VIth Sense: Content Marketing is a Real Burger

Author: Tim Berney
Posted: Mar 31, 2016

Topics: The VIth Sense

Content Marketing is an effective tool for the majority of marketers today. While the industry has developed ‘thought leadership’ strategies for decades, consumers' digital habits have pushed the practice forward and grown it exponentially- so it needed a new name as well. 

 

Content Marketing has made our jobs all the more fun. We get to produce more stuff, figure out where and to whom we distribute it, see how it influences purchase intent, what type of prospect converts, and much more. But it’s not up to us to decide if newsletters are better than how-to videos, or blogs take precedence over white papers. The data tells us what the best prospect for us wants to consume. Content Marketing isn’t just about producing whatever jazzes you. We use analytics to help us decide what type of content to produce more of, and what the target didn’t find so compelling. Typical marketing stuff.

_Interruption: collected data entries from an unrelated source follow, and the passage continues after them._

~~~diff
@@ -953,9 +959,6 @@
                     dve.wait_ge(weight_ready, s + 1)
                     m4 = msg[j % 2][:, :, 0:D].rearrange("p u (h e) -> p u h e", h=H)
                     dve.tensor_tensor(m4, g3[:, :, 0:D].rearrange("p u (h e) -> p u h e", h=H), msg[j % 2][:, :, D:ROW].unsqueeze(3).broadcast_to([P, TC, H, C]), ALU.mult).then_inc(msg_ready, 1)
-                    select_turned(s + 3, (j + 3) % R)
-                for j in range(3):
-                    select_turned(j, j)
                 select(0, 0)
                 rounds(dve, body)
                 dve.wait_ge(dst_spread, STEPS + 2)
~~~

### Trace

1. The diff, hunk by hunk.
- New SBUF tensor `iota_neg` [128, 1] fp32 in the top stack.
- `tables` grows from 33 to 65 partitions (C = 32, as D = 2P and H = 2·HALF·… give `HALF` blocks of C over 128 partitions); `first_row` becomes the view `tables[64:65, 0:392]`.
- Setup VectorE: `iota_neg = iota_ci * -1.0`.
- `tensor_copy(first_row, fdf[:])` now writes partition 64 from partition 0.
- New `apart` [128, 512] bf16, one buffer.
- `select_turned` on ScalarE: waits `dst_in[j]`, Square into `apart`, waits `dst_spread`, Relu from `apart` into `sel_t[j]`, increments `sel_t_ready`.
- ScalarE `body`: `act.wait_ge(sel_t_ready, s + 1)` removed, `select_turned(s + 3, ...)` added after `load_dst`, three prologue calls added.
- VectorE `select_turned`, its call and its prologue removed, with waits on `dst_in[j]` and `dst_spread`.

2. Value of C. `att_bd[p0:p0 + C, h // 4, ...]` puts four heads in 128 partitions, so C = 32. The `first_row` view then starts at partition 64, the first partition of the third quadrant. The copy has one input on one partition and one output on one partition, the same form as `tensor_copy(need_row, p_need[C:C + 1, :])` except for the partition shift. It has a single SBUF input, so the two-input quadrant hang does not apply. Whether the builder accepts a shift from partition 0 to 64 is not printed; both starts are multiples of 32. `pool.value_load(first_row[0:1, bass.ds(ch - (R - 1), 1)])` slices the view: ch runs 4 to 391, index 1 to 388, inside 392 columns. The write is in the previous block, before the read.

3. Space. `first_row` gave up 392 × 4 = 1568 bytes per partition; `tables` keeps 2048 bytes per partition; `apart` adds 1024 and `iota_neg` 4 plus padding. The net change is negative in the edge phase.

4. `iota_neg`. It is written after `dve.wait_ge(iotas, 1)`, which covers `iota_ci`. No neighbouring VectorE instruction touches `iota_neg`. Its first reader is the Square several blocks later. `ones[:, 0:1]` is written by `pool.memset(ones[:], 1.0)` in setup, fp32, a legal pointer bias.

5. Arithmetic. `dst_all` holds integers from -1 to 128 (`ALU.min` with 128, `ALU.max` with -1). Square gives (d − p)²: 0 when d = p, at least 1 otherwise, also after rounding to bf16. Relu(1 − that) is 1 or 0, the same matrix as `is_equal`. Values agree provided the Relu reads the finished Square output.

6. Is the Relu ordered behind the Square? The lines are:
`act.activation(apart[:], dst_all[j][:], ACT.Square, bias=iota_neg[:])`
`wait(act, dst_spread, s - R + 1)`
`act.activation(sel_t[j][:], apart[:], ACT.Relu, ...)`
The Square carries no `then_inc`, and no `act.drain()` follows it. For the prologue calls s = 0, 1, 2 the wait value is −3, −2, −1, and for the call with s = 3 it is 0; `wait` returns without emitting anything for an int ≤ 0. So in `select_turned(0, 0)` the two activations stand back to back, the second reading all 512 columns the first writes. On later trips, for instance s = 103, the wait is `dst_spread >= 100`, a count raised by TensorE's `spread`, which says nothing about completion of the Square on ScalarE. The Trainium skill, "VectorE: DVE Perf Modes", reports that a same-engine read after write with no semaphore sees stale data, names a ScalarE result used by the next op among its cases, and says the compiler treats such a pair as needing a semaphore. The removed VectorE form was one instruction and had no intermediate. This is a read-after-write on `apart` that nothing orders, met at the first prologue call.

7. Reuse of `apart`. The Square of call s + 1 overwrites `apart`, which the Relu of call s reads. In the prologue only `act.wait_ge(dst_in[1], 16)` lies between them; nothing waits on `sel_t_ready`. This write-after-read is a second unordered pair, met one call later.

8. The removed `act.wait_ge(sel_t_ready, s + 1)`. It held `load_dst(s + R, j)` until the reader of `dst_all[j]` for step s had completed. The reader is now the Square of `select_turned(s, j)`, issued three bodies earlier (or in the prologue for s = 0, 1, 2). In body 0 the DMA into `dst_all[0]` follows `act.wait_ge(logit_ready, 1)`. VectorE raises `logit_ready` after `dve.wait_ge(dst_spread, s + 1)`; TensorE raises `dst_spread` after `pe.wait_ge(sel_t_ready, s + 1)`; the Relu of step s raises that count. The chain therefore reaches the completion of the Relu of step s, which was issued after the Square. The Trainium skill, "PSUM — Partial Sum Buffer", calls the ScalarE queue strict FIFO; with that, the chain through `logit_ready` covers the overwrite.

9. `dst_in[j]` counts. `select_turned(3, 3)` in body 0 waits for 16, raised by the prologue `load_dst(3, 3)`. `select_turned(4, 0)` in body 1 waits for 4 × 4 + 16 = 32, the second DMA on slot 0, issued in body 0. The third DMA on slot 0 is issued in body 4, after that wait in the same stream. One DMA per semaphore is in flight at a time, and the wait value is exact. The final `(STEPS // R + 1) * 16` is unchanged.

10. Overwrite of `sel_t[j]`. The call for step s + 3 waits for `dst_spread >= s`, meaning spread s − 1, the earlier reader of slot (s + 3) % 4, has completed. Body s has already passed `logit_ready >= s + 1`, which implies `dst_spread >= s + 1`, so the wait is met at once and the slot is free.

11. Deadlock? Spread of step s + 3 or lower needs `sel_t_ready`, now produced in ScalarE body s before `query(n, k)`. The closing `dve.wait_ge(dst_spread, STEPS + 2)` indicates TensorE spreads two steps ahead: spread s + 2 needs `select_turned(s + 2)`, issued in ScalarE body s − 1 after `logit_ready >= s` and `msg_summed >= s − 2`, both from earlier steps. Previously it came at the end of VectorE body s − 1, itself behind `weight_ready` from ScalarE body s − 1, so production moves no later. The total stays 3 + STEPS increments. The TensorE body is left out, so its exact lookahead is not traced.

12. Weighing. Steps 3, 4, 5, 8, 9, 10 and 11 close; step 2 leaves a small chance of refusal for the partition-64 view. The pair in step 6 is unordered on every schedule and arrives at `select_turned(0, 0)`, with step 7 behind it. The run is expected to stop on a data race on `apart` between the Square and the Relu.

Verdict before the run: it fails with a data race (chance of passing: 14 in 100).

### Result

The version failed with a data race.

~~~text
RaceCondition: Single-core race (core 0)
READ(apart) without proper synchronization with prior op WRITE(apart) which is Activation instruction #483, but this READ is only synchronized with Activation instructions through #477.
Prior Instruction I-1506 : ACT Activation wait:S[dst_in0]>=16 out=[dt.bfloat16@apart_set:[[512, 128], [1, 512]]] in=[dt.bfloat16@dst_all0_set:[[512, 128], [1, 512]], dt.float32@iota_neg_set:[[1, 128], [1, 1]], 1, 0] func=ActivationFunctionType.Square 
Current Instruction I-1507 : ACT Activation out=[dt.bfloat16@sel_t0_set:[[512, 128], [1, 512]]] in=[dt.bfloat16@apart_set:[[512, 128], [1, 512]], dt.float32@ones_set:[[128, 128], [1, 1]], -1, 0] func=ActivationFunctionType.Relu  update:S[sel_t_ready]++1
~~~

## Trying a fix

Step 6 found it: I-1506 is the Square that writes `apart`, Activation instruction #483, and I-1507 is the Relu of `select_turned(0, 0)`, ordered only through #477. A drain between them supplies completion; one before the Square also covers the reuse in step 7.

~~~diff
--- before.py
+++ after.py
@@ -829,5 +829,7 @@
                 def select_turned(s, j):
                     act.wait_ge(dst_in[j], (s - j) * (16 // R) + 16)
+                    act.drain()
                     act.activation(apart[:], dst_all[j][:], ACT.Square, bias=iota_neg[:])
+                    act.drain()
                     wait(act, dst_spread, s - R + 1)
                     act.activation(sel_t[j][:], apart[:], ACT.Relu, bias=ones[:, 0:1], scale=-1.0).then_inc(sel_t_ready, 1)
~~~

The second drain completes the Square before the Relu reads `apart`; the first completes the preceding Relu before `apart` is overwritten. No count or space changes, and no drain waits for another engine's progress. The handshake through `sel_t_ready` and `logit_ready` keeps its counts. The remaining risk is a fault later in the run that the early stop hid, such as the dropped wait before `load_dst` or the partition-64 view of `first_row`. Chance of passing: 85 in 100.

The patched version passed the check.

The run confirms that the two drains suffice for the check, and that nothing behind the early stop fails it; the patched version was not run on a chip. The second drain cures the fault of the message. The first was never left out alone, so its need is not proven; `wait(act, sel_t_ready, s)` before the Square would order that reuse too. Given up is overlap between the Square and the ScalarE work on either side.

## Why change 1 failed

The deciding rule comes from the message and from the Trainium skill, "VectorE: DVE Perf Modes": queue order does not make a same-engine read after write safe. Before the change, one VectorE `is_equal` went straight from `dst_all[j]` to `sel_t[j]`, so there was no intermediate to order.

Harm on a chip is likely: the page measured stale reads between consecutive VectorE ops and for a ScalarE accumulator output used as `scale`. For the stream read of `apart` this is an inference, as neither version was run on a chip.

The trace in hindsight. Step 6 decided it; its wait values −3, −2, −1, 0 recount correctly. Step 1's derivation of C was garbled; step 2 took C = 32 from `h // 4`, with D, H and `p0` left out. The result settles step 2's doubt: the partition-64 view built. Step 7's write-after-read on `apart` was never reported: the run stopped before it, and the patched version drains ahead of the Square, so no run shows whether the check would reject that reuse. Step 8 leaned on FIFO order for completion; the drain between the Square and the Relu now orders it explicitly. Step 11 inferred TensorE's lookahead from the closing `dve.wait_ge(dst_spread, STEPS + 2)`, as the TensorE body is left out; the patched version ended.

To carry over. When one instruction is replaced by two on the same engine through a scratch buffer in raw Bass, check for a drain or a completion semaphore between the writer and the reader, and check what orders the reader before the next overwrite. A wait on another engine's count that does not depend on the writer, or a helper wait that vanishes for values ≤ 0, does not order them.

So who is doing this well?

Boy bands.

Whhaaaaatttt??

OK. Former boy band members. Specifically the Wahlbergs. Mark Wahlberg of Marky Mark and the Funky Bunch, and Donnie Wahlberg of New Kids On The Block, aka NKOTB. In retrospect, they’ve always been wicked good marketers (or had that talent behind them). How else do you explain the success of a nothing-special white rapper getting endorsement deals? Or Donnie’s success? 

Yes, Mark is a legitimate producer and actor these days with an impressive list of roles and projects. But the real secret sauce comes in the form of... Wahlburgers. That’s the television show on A&E, not the South Boston-based restaurant chain, see. Actually, the show is the Content Marketing genius for the food franchise. Bottom line is that Mark (he’s cool), Donnie, and their brother Paul (yup), started a hamburger restaurant (and bar, duh) with the notion of growing it and making it a successful chain.

Yes, you could show Mark gobbling a burger in his underwear and get some pretty good awareness. But, Carl’s Jr. swallowed up that idea (thank goodness). Or you could show Donnie. Or something.

Or, you could create a milk-it-for-a-few-seasons reality program about the semi-famous brothers and their quest to develop a thriving restaurant and sell it to a cable network with who-cares-what-size-or-lifestyle-because-the-press-will-pick-it-up-audience, and BOOM, you got some cable TV Content Marketing content that is gonna sell hundreds of franchises and millions of burger baskets before the public tires of reruns.

This band of boys didn’t produce TV spots - how blasé? They didn’t produce videos of Paul mixing up his secret sauce. They didn’t even pimp out their Southie ‘Ma’ and her old recipes on the Today Show, offering free downloads of her family cookbook (all great ideas, right?). They created a TV show about the ‘interesting’ lives of an almost forgotten famous family, in order to only-sort-of promote their future cash-cow on a bun. This is so good it could make Donnie famous.